Detect duplicate rows - with a twist

Question

Post reply

Detect duplicate rows - with a twist

Scott Roberts-430649

SSC-Addicted

Points: 450
More actions
April 27, 2009 at 9:49 am

#136944

I just read Part 2 of RBarryYoung's article "There Must Be 15 Ways To Lose Your Cursors" (http://qa.sqlservercentral.com/articles/T-SQL/66494/) in which he claims that "by SQL Server 2005 and later, cursors were no longer necessary to SQL development and in fact were significantly harmful".

While I would completely agree that cursors are "significantly harmful", I'm not yet convinced that they are "no longer necessary". I have pasted a stored proc below that detects "duplicate" rows in a table (really just duplicate values in a particular column). There are certainly set-based methods of detecting and eliminating duplicate rows in a table, but this particular procedure has a twist: a "dupicate" row can only be removed if the "billed" column = 0.

Here's the real-world problem that this procedure solves:

We receive flat files from 3rd parties that contain millions of records on a regular basis (daily, weekly, monthly, it depends). We parse/analyze the data using a Windows Forms application then Bulk Insert the rows into SQL Server. Every so often (usually monthly) we aggregate the rows and generate a bill for them. At that time, the rows that are used to create an invoice are marked as "billed = 1". We never, ever, want to remove a row that has "billed = 1". Those rows represent billing detail are necessary for us to justify the invoices we send out.

The problem, then, is that these 3rd parties sometimes send us duplicate rows. My first thought was to make the "RawData" column of the table (which stores the entire unparsed fixed-length record) "unique". This of course destroys performance on inserted rows and causes other problems - like the entire Bulk Insert of 5000 rows failing because there is one duplicate in there. I decided that it was faster to allow the duplicate rows to go in and then try to remove them later (I'm open to suggestions to the contrary). So consider the following scenarios:

1. Duplicate rows where all of them are "unbilled". All duplicates should be removed and one row should remain.

2. Duplicate rows where one (or more) of them is "billed" and the others are "unbilled". All of the "unbilled" duplicate rows should be removed.

3. Duplicate rows where all of them are "billed" (shouldn't happen, but what if?).
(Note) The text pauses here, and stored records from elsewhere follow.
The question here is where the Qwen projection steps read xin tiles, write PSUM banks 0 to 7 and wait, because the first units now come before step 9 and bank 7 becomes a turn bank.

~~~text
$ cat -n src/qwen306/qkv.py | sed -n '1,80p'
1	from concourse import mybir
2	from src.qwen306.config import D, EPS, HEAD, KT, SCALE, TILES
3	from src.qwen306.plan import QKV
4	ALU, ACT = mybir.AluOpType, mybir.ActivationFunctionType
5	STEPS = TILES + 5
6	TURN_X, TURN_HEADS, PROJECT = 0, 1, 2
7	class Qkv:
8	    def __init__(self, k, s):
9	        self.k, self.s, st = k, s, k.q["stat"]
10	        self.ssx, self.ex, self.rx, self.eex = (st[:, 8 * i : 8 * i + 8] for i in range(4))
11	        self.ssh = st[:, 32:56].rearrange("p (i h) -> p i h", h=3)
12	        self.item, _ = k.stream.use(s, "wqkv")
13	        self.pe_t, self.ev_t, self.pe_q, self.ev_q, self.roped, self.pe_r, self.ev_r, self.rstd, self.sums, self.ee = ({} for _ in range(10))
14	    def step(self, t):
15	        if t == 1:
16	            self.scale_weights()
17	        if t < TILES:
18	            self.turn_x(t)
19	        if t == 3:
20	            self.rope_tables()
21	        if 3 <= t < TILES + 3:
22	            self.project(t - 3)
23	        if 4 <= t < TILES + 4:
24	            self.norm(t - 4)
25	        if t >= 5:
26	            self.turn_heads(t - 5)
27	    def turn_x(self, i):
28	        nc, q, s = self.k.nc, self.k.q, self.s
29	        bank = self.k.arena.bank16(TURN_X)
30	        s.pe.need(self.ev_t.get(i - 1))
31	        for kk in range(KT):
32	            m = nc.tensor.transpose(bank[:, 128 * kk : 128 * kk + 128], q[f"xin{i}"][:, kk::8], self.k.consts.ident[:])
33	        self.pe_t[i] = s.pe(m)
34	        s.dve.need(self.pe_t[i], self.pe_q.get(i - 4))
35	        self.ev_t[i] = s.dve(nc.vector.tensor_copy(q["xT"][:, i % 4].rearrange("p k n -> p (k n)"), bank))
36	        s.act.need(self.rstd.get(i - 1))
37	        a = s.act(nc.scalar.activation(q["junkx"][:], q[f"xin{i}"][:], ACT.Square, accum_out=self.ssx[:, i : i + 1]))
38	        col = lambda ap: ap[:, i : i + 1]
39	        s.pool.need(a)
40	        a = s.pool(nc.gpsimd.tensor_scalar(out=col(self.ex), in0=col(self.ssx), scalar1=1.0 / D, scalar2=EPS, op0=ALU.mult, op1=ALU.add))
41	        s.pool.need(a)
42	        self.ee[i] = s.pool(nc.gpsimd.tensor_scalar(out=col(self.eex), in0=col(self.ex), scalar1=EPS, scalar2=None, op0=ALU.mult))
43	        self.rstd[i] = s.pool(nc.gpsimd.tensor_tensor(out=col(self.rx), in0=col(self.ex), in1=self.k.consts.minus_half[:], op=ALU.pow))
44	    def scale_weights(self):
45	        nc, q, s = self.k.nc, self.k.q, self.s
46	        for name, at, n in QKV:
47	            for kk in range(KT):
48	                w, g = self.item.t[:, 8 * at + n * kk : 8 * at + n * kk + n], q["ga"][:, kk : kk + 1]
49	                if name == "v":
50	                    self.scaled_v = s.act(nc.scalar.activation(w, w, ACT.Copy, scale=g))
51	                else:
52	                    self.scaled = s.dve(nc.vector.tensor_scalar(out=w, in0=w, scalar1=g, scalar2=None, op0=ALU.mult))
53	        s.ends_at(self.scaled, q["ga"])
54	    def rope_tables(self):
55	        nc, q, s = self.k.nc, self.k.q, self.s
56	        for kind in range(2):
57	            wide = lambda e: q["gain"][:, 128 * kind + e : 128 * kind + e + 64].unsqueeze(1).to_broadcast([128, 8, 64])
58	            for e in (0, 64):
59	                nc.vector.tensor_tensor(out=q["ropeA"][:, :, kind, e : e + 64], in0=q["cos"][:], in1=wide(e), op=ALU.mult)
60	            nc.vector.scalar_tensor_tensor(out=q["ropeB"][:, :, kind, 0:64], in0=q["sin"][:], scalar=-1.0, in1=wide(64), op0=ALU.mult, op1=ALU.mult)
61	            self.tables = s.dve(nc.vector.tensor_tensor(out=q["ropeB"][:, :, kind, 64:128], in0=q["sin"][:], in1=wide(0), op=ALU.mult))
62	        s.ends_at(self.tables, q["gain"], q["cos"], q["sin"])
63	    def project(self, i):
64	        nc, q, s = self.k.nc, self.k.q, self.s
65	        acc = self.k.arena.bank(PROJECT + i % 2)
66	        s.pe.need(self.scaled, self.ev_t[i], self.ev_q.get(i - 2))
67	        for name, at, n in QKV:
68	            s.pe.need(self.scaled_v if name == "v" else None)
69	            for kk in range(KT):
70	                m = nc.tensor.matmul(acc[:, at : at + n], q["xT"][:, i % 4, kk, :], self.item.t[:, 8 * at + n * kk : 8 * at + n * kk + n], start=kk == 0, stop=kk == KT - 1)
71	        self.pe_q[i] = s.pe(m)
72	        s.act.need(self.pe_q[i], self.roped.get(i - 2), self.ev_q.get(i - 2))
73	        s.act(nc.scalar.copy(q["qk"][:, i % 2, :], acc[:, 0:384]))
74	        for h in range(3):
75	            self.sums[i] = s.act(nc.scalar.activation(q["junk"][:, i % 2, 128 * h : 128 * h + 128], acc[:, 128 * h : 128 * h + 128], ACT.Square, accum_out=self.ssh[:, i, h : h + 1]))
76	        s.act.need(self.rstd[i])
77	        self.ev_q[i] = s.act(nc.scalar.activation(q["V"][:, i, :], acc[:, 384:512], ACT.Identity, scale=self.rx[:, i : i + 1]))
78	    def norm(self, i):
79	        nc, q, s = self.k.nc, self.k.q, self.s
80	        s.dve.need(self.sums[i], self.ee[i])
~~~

No rows should be removed.

Here is the RBAR stored proc that accomplishes this task. I'd like suggestions on how to eliminate the cursor and (more importantly) improve performance.

SET ANSI_NULLS OFF GO SET QUOTED_IDENTIFIER OFF GO ALTER PROCEDURE [dbo].[sbs_remove_duplicate_calls] /* Procedure: sbs_remove_duplicate_calls Author: Scott Roberts Created: 1/4/2008 Parameters: None Description: This procedure removes duplicate rows from the CallDetailRecords table. Rows are considered duplicate if the "rawdata" columns match exactly. Revision History: 01/04/2008 - sgr - Copied from sbs_remove_dup_emidata */ AS set nocount ON -- Get all rows with duplicate "rawdata". print('Finding duplicate raw data...') select RawData, COUNT(*) as cnt into #cdrdupes from CallDetailRecords group by RawData having COUNT(*) > 1 -- Table for holding ids of duplicate rows. CREATE TABLE #delids (id uniqueidentifier NOT NULL ) -- Step through the duplicate row ids keeping only one row. print('Deciding which rows to remove...') declare @keepraw char(300), @rawdata char(300), @cdr_id UNIQUEIDENTIFIER, @billed BIT declare tmpcur cursor for select rawdata, id, billed from CallDetailRecords where rawdata in (select rawdata from [#cdrdupes]) order by rawdata, billed desc open tmpcur set @keepraw = '' fetch tmpcur into @rawdata, @cdr_id, @billed while (@@FETCH_STATUS = 0) BEGIN if (@keepraw <> @rawdata) BEGIN -- Keep the first row we encounter (should be the "billed" one, if there is a "billed" one). set @keepraw = @rawdata end ELSE IF (@billed <> 1) BEGIN -- Mark any unbilled duplicates for deletion. insert into #delids (id) values (@cdr_id) end fetch tmpcur into @rawdata, @cdr_id, @billed end close tmpcur deallocate tmpcur update CallDetailRecords SET Rated = 0, ErrorText = 'Duplicate Call' where id in (select id from #delids) set nocount OFF

Viewing 15 posts - 1 through 15 (of 40 total)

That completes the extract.